== Problem description ==
Please copy, with no word changed, only the run of lines that opens with the line containing "L0_attn_beta, L0_attn_ln_gamma, L0_attn_ln_beta)" and closes with the last line below.

══════

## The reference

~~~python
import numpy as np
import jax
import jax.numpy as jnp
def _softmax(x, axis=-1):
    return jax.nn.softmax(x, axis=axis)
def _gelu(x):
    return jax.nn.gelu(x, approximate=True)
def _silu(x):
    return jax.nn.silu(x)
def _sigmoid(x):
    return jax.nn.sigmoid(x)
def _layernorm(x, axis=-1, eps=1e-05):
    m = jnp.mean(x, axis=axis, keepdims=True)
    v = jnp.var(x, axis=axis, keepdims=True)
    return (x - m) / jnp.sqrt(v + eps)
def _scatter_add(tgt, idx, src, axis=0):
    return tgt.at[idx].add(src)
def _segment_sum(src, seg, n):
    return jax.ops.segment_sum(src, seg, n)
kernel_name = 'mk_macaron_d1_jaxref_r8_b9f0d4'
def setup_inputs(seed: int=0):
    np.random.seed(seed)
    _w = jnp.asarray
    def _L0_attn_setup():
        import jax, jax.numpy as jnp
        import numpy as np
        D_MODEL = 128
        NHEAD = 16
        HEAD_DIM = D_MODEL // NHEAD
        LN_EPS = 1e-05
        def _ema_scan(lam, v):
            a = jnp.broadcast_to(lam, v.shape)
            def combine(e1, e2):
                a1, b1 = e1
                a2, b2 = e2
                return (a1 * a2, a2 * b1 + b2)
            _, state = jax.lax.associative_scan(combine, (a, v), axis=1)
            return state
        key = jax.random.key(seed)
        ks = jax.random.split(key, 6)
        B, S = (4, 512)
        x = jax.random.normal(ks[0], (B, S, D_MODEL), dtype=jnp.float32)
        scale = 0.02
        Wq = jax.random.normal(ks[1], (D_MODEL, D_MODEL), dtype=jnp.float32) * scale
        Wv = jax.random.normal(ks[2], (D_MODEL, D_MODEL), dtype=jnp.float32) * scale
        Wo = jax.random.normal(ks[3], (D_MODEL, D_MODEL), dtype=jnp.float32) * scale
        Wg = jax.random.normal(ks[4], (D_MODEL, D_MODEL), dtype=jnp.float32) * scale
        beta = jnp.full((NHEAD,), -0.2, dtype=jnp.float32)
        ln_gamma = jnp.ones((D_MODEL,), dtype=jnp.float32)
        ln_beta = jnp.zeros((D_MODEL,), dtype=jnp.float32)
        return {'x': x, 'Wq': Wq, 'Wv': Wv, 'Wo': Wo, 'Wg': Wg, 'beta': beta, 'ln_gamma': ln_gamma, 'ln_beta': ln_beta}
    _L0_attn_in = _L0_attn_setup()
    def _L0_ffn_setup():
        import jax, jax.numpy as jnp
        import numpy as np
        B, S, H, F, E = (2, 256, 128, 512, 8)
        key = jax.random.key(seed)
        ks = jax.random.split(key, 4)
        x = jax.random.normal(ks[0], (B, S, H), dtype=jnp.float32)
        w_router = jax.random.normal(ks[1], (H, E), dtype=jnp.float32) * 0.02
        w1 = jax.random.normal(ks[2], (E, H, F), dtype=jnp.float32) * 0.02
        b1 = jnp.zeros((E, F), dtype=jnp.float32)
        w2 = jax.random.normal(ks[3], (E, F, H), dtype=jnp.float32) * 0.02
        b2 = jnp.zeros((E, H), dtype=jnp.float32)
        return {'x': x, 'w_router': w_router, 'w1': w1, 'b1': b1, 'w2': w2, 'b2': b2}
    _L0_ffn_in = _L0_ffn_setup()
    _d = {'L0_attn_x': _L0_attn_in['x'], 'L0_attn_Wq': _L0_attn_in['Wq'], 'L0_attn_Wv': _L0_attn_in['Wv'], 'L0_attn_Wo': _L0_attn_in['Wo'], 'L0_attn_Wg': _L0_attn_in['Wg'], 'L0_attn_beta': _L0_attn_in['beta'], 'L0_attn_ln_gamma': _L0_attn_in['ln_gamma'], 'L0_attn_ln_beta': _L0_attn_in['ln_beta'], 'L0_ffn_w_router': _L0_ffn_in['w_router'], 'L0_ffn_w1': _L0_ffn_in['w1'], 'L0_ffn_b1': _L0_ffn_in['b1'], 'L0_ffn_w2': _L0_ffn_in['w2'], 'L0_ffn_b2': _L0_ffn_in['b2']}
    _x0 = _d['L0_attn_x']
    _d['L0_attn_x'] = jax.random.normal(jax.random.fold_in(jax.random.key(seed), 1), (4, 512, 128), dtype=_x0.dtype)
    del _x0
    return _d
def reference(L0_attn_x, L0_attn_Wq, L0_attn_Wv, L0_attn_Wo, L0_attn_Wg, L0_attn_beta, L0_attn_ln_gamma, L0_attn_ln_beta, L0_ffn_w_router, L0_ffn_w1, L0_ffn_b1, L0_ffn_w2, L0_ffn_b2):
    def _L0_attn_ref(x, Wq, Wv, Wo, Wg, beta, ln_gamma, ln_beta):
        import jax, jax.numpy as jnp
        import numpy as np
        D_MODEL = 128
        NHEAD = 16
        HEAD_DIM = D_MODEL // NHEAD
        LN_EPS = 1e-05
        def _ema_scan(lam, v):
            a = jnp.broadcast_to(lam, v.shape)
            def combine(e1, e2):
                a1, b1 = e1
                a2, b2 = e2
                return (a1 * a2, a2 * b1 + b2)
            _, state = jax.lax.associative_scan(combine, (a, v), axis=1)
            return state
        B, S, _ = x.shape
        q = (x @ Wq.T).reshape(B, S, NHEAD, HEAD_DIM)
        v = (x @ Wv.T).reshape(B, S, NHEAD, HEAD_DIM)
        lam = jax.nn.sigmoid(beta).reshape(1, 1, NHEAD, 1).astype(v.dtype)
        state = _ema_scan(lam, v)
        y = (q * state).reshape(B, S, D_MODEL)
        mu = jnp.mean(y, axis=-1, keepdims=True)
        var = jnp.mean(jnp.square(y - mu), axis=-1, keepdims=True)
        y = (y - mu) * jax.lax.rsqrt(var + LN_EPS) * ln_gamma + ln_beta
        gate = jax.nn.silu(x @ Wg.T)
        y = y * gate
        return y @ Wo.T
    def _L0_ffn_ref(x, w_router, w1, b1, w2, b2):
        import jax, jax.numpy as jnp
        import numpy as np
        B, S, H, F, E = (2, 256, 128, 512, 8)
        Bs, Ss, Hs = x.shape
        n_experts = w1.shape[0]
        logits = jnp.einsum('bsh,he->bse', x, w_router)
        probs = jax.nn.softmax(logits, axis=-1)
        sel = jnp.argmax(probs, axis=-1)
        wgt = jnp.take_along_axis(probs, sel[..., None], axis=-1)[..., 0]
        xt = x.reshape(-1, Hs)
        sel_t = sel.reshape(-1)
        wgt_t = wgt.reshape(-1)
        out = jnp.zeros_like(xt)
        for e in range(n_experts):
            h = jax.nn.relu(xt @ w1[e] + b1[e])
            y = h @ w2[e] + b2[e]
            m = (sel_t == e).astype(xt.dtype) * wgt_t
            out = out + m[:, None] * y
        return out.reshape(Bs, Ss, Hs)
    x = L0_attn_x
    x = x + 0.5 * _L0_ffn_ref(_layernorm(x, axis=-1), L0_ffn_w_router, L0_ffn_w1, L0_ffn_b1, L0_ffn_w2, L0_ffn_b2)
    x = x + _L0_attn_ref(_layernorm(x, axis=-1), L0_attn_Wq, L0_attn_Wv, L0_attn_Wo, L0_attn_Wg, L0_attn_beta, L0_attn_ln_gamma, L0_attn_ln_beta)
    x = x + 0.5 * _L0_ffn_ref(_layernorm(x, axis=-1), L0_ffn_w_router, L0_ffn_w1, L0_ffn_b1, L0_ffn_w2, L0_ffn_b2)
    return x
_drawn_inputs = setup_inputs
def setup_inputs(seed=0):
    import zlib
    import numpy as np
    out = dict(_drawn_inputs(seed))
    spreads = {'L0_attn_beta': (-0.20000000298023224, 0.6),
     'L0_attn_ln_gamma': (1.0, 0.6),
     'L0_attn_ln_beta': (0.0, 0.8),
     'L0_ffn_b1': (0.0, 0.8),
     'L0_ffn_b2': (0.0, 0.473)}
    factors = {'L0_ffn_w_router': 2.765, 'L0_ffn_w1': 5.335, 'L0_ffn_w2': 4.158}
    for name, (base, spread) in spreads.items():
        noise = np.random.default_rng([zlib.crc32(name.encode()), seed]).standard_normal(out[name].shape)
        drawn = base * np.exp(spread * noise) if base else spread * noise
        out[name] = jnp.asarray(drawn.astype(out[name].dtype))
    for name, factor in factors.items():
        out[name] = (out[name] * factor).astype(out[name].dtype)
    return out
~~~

══════

== Response ==
    x = x + _L0_attn_ref(_layernorm(x, axis=-1), L0_attn_Wq, L0_attn_Wv, L0_attn_Wo, L0_attn_Wg, L0_attn_beta, L0_attn_ln_gamma, L0_attn_ln_beta)
    x = x + 0.5 * _L0_ffn_ref(_layernorm(x, axis=-1), L0_ffn_w_router, L0_ffn_w1, L0_ffn_b1, L0_ffn_w2, L0_ffn_b2)
    return x
_drawn_inputs = setup_inputs
def setup_inputs(seed=0):
    import zlib
    import numpy as np
    out = dict(_drawn_inputs(seed))
    spreads = {'L0_attn_beta': (-0.20000000298023224, 0.6),
     'L0_attn_ln_gamma': (1.0, 0.6),
     'L0_attn_ln_beta': (0.0, 0.8),
     'L0_ffn_b1': (0.0, 0.8),
     'L0_ffn_b2': (0.0, 0.473)}
    factors = {'L0_ffn_w_router': 2.765, 'L0_ffn_w1': 5.335, 'L0_ffn_w2': 4.158}
    for name, (base, spread) in spreads.items():
        noise = np.random.default_rng([zlib.crc32(name.encode()), seed]).standard_normal(out[name].shape)
        drawn = base * np.exp(spread * noise) if base else spread * noise
        out[name] = jnp.asarray(drawn.astype(out[name].dtype))
    for name, factor in factors.items():
        out[name] = (out[name] * factor).astype(out[name].dtype)
    return out
~~~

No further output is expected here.